Background
The amount of time needed to increase oxygen utilization to sufficiently meet metabolic demand (V̇O2 kinetics) is impaired in heart failure (HF) with reduced ejection fraction, and is an independent predictor of HF mortality. However, it is not known if V̇O2 kinetics are slowed in heart HF patients with preserved ejection fraction (HFpEF). We tested the hypothesis that V̇O2 kinetics are slowed during submaximal exercise (equivalent to activities of daily living) in HFpEF patients, and that slower V̇O2 kinetics are related to impaired peripheral oxygen extraction.
Methods
Eighteen healthy controls (69±6 years, 10 females) and eighteen HFpEF patients (68±7 years, 10 females) were studied during submaximal (~30% predicted max) and peak treadmill exercise.

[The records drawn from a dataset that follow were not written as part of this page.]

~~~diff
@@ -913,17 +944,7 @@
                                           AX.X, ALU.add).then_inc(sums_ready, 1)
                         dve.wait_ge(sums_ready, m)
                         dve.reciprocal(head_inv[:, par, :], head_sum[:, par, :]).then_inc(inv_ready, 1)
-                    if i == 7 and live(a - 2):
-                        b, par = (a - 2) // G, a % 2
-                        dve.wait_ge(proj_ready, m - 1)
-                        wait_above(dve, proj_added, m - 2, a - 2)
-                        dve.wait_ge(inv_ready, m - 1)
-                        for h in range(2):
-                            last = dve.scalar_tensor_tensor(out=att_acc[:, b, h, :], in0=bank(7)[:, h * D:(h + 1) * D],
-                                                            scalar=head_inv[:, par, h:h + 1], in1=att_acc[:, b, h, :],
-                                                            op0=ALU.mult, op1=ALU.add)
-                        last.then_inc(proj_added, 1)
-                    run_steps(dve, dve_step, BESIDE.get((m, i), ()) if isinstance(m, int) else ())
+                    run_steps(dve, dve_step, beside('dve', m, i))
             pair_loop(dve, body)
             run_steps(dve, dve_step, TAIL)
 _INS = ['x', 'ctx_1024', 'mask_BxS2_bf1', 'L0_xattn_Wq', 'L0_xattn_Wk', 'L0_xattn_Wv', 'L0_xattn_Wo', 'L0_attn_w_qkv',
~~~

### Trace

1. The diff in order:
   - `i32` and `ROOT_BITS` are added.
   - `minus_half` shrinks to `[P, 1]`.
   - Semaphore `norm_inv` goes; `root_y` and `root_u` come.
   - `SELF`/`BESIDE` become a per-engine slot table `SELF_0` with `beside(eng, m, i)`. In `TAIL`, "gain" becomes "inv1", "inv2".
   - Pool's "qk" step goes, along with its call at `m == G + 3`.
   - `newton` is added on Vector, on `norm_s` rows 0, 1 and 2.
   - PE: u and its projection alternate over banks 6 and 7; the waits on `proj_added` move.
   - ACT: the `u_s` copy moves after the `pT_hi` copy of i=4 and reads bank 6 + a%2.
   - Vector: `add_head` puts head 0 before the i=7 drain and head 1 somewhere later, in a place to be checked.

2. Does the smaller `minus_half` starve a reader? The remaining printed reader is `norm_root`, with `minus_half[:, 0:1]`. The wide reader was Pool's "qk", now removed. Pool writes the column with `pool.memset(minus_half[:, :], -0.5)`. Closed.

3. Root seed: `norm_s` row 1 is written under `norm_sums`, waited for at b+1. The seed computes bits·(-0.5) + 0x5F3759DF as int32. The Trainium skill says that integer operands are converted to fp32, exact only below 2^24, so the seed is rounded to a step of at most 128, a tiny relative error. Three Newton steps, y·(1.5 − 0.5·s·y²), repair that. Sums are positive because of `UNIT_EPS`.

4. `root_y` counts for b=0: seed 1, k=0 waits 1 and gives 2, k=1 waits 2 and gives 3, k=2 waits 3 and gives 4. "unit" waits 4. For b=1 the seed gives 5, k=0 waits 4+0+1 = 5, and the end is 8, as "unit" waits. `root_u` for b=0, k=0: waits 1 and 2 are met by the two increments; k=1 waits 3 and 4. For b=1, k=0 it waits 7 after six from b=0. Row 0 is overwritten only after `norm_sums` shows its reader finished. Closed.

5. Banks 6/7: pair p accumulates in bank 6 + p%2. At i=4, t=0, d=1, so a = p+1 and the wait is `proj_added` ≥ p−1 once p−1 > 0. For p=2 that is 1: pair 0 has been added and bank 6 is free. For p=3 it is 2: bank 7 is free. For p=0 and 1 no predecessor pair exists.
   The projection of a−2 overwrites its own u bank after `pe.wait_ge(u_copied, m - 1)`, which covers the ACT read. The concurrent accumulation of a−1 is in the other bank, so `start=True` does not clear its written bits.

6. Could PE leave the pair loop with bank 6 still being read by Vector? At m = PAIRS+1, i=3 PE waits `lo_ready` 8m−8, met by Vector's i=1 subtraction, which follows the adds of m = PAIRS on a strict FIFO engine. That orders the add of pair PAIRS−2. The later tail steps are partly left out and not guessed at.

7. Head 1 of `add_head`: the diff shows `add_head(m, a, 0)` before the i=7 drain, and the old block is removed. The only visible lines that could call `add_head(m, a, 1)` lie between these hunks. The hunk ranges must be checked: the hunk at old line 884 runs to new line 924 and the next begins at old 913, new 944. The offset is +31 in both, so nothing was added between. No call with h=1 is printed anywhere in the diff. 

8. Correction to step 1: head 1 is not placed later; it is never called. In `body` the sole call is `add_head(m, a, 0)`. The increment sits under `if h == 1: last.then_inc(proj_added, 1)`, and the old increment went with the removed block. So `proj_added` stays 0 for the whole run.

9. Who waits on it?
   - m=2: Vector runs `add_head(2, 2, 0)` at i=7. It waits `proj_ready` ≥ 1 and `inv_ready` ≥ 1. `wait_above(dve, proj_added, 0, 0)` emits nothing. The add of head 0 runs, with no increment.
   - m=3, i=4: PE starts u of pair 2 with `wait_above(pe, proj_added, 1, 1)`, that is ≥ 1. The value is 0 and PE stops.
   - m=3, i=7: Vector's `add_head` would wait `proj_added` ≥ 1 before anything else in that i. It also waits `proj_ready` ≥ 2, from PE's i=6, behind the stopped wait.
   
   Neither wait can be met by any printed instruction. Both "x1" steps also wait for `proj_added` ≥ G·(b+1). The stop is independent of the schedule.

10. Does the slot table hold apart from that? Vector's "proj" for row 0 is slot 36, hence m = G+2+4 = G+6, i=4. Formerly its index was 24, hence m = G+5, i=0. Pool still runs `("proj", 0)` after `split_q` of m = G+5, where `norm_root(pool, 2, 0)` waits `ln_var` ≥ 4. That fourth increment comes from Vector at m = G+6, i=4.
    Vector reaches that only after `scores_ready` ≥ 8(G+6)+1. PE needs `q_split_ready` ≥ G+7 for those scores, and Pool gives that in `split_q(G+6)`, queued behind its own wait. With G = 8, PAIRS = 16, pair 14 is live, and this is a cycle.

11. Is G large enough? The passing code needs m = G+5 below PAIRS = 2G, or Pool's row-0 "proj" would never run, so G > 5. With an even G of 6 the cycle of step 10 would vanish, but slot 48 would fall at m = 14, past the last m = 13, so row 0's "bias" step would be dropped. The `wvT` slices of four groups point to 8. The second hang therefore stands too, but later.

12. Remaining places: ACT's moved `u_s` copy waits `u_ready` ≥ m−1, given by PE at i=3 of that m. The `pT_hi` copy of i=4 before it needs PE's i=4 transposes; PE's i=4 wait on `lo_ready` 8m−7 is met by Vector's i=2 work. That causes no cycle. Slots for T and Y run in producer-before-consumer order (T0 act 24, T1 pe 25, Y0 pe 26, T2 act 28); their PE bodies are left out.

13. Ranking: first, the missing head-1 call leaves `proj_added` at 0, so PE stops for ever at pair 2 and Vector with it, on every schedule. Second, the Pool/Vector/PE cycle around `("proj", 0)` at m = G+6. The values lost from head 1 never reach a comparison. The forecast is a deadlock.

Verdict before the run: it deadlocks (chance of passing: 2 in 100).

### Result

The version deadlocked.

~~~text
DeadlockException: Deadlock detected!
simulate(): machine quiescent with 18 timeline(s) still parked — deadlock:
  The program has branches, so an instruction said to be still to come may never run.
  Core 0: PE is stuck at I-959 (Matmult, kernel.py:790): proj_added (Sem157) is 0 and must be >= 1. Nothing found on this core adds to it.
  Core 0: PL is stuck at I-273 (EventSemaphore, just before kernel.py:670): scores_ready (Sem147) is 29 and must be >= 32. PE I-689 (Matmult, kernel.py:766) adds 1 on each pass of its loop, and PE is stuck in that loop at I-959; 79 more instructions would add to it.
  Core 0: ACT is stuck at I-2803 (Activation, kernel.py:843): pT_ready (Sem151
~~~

Cardiac output (Qc, acetylene rebreathing), pulmonary oxygen uptake (V̇O2, Douglas bags), and arterial‐venous oxygen difference (a‐v O2 diff) were measured during exercise. Breath‐by‐breath V̇O2 uptake was measured continuously at the onset and throughout submaximal exercise, and V̇O2 kinetics quantified as the time needed to for V̇O2 to rise to ~63% of steady state V̇O2 (mean response time, MRT).
Results
During submaximal exercise, absolute oxygen demand was similar between groups (V̇O2: Control: 0.81±0.1, HFpEF: 0.85±0.2 L/min; P=0.54) however, HFpEF patients had substantially slowed V̇O2 kinetics (MRT: Control: 40.1±14.2, HFpEF: 65.4±27.7 s; P=0.002), and >50% greater accumulated oxygen deficit compared to controls (Control: 400±173, HFpEF: 693±392 mL; P=0.007). At peak exercise, HFpEF patients had lower relative V̇O2 (Control: 22.2±4.0, HFpEF: 14.6±3.1 mL/kg/min; P<0.001), preserved peak Qc (Control: 13.4±4.0, HFpEF: 13.9±3.5 L/min; P=0.68), and reduced peripheral oxygen extraction (a‐v O2 diff: Control: 12.7±2.9, HFpEF: 10.4±2.1 mL/dL; P=0.01). When stratified by MRT, HFpEF patients with a MRT >60s demonstrated impaired peripheral oxygen extraction that was apparent during submaximal exercise compared to HFpEF patients with a MRT <60s (submaximal a‐v O2 diff: MRT<60s: 9.7±2.1, MRT>60s: 7.9±1.1 mL/dL; P=0.03).
Conclusions
HFpEF patients have slowed V̇O2 kinetics during exercise that are due in part to impaired peripheral oxygen utilization. This finding supports growing evidence that peripheral oxidative capacity is a primary contributor to exercise intolerance in HFpEF leading to substantial oxygen deficit even during activities of daily living. Further, MRT can lend important insight into the pathophysiology of exercise intolerance in individual HFpEF patients, and identify patients with severe peripheral limitations to exercise capacity.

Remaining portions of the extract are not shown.